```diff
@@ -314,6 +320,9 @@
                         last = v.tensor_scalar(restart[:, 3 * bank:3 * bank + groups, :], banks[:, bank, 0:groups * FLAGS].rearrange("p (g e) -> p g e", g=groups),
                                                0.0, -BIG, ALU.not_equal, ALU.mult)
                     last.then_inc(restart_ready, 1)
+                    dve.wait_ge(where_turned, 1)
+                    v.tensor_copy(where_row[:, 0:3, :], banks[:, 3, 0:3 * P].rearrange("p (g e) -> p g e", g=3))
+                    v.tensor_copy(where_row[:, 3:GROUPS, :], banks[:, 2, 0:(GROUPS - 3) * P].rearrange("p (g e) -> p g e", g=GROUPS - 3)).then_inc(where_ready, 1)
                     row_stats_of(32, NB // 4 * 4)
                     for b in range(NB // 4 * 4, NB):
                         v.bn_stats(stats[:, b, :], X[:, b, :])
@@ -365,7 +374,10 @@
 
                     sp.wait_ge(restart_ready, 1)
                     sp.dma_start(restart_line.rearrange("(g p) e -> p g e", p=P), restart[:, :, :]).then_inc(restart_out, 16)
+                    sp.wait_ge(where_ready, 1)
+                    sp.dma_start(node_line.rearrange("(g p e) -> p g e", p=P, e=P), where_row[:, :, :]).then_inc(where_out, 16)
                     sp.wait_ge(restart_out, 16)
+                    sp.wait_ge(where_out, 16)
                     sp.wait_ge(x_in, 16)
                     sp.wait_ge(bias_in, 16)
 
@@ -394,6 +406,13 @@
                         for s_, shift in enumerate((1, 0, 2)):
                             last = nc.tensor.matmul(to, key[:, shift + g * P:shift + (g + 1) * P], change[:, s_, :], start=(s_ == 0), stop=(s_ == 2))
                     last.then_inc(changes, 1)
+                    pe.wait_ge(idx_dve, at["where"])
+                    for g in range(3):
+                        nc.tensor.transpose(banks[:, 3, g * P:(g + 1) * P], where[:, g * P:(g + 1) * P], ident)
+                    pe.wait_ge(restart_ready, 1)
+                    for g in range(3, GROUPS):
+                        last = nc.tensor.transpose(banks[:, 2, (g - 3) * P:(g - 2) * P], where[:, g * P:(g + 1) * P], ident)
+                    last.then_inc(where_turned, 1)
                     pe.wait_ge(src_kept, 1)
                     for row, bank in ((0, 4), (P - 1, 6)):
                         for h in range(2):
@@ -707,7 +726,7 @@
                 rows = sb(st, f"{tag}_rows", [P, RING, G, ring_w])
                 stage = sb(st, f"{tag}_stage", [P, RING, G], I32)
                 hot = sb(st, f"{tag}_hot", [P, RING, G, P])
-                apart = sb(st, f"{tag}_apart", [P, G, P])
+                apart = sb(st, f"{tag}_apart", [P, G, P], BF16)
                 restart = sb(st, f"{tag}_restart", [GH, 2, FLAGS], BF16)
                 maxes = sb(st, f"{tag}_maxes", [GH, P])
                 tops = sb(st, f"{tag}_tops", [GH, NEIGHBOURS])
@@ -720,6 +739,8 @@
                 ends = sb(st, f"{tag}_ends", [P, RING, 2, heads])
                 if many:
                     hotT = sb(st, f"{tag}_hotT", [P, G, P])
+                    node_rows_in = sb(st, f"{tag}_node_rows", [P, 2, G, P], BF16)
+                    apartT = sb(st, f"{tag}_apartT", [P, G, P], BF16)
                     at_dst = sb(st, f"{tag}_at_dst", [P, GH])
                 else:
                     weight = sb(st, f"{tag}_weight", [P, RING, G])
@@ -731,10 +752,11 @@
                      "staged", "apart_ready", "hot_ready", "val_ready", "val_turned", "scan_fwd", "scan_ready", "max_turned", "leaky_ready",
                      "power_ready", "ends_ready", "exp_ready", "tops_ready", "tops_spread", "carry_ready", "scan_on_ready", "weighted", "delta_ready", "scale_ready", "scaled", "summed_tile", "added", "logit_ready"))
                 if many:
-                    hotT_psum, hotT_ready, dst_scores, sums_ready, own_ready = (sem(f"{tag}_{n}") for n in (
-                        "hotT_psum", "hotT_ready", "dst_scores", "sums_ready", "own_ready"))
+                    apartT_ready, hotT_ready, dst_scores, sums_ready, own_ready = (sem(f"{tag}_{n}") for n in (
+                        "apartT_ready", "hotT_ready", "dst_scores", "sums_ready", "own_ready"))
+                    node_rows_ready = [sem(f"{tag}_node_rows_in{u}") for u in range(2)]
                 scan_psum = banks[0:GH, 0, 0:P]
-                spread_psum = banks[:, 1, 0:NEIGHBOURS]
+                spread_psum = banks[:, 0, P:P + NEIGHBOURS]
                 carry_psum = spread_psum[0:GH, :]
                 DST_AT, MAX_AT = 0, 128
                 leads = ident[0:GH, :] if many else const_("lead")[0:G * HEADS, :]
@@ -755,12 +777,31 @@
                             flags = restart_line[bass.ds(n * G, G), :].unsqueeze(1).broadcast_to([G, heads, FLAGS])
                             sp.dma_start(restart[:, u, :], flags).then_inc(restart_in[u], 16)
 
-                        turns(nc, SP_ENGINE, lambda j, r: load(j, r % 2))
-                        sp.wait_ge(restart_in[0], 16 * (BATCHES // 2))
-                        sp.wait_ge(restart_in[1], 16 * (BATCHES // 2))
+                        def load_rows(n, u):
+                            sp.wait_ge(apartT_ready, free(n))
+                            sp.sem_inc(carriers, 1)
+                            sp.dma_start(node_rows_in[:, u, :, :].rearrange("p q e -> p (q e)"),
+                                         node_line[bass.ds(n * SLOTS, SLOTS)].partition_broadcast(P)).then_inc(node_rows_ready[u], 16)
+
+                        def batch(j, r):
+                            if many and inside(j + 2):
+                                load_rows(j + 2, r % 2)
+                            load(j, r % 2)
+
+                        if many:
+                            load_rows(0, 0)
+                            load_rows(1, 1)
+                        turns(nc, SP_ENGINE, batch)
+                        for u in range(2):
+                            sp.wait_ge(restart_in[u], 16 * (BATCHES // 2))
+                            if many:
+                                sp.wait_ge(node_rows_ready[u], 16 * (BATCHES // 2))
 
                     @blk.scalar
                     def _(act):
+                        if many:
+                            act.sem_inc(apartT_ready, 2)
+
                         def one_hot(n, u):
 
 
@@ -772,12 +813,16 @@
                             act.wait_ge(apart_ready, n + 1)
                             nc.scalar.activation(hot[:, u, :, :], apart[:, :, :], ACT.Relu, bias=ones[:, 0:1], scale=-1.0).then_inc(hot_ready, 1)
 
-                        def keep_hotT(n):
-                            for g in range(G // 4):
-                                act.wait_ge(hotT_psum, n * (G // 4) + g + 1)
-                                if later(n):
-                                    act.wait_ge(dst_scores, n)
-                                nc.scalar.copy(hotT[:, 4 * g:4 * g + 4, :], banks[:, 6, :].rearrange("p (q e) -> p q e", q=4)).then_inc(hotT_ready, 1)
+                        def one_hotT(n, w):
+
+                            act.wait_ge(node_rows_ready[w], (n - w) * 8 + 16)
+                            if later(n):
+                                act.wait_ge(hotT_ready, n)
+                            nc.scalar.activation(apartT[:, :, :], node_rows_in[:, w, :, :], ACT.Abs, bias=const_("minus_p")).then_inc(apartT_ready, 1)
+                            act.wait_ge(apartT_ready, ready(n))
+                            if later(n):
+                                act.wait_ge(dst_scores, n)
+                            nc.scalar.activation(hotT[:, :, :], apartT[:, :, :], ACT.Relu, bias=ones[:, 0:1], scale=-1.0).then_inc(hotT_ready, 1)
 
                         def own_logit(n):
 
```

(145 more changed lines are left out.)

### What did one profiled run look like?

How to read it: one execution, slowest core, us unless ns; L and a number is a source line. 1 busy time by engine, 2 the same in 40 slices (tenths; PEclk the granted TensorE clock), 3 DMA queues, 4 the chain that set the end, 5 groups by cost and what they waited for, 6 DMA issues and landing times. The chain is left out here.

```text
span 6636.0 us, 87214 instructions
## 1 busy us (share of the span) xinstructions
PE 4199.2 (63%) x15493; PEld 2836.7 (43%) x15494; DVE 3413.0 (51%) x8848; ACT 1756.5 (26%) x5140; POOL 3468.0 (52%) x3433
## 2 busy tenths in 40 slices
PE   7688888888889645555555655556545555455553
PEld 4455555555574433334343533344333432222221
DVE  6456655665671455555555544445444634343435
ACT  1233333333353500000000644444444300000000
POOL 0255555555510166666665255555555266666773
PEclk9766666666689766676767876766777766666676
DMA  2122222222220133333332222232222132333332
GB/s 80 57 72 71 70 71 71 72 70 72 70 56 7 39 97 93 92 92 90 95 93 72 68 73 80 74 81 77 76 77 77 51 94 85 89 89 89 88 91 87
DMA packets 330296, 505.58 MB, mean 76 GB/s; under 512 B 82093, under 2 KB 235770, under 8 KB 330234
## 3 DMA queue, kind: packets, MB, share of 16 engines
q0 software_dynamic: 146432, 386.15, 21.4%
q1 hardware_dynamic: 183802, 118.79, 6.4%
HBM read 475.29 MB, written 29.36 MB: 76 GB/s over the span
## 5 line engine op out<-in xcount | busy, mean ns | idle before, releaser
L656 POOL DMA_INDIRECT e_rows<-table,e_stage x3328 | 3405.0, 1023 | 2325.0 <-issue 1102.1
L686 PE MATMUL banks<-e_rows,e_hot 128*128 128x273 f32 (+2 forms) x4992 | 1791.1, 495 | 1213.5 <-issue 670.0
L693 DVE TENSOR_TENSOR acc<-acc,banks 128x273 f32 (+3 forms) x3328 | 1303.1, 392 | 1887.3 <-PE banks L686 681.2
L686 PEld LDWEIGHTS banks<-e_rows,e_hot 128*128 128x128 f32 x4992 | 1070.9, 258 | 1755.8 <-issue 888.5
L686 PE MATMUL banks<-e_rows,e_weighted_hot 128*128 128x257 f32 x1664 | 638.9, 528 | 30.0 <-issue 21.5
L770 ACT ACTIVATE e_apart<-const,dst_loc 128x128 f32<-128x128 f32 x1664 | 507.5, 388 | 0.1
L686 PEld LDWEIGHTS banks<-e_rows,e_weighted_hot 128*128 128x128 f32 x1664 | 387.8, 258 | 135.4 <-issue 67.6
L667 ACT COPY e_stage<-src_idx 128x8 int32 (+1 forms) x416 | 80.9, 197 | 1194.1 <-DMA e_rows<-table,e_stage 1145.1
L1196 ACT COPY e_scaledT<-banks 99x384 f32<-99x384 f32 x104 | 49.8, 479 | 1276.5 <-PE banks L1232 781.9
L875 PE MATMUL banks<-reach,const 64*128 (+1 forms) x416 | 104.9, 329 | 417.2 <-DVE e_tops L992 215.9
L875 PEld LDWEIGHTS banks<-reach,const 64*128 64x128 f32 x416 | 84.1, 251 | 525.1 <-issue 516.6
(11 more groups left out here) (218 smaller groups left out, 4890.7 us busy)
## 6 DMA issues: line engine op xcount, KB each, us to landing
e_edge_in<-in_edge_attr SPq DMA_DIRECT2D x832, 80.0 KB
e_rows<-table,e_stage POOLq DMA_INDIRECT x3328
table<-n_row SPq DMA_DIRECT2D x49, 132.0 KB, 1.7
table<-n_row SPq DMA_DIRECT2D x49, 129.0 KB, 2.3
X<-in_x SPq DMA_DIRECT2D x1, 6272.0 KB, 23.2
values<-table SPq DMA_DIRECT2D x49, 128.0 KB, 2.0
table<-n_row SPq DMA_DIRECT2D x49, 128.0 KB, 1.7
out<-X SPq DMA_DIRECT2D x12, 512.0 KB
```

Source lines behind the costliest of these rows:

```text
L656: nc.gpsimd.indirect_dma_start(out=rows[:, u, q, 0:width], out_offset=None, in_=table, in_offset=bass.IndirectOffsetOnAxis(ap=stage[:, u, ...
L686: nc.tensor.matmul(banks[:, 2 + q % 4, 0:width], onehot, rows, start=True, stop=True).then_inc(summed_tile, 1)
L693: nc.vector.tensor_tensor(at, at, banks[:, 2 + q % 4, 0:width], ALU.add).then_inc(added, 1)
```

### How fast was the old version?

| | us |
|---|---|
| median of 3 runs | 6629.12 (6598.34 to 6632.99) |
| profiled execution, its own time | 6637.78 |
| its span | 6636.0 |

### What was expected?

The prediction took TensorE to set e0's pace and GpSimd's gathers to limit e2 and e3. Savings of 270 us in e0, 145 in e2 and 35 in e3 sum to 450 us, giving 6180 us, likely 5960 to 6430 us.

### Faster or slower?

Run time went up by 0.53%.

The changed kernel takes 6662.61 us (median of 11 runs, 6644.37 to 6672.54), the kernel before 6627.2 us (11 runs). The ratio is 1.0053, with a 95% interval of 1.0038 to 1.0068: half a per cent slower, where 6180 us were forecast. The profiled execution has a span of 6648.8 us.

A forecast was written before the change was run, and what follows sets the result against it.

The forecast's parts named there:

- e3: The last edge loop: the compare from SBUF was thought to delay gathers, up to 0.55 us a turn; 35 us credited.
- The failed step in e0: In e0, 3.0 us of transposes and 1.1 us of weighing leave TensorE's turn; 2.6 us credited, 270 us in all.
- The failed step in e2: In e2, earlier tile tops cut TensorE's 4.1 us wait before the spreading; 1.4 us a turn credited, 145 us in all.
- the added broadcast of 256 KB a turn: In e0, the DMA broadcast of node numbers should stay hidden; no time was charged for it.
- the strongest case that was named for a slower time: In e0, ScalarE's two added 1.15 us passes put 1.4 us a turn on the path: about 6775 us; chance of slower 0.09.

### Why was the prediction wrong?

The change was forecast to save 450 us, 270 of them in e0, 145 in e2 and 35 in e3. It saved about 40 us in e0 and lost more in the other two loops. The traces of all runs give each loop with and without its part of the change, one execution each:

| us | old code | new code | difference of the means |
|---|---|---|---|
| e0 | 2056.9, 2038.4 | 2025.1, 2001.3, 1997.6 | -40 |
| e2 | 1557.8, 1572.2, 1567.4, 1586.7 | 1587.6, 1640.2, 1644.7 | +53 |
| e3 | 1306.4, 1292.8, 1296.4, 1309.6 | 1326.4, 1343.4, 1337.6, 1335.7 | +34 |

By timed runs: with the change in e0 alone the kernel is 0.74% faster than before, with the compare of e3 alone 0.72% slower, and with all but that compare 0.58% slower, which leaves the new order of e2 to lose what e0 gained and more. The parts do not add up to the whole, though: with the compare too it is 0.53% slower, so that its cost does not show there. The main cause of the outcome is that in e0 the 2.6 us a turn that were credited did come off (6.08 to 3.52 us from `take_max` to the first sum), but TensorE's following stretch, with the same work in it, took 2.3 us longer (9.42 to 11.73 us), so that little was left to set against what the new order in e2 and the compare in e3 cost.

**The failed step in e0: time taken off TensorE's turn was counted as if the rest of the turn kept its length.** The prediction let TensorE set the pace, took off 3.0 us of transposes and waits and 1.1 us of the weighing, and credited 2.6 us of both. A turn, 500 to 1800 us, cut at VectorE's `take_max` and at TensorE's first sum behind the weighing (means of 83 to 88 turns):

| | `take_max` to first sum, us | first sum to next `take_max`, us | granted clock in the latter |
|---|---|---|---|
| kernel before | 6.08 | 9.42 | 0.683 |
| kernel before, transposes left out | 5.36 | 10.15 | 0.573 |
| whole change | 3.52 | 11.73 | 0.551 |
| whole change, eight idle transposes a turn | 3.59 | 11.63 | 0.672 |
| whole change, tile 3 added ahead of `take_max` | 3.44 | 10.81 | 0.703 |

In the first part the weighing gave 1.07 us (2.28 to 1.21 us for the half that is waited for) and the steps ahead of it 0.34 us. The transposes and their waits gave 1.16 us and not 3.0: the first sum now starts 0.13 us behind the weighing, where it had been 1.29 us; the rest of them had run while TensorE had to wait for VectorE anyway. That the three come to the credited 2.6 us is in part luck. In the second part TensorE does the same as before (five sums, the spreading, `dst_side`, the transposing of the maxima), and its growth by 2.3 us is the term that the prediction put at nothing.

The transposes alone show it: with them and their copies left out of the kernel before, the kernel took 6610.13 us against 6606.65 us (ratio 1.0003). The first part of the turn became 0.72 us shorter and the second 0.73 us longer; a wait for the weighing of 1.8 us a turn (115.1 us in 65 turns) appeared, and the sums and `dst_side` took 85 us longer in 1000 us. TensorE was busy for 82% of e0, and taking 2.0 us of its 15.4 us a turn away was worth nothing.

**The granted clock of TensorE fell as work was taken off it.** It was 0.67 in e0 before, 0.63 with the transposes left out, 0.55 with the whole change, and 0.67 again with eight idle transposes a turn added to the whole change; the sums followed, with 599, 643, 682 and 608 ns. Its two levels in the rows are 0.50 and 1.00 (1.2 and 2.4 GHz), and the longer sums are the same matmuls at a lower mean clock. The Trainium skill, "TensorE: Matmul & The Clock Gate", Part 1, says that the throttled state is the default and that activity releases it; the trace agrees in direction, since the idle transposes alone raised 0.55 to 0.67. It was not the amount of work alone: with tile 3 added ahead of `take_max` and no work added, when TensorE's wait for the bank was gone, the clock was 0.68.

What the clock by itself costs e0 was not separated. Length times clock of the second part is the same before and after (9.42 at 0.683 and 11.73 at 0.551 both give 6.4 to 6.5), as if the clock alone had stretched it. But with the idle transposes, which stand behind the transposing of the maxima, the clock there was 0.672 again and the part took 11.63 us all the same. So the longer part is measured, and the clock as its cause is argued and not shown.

+++++

Copy out every line of the entries where the string "lines" shows up.

(145 more changed lines are left out.)
Source lines behind the costliest of these rows:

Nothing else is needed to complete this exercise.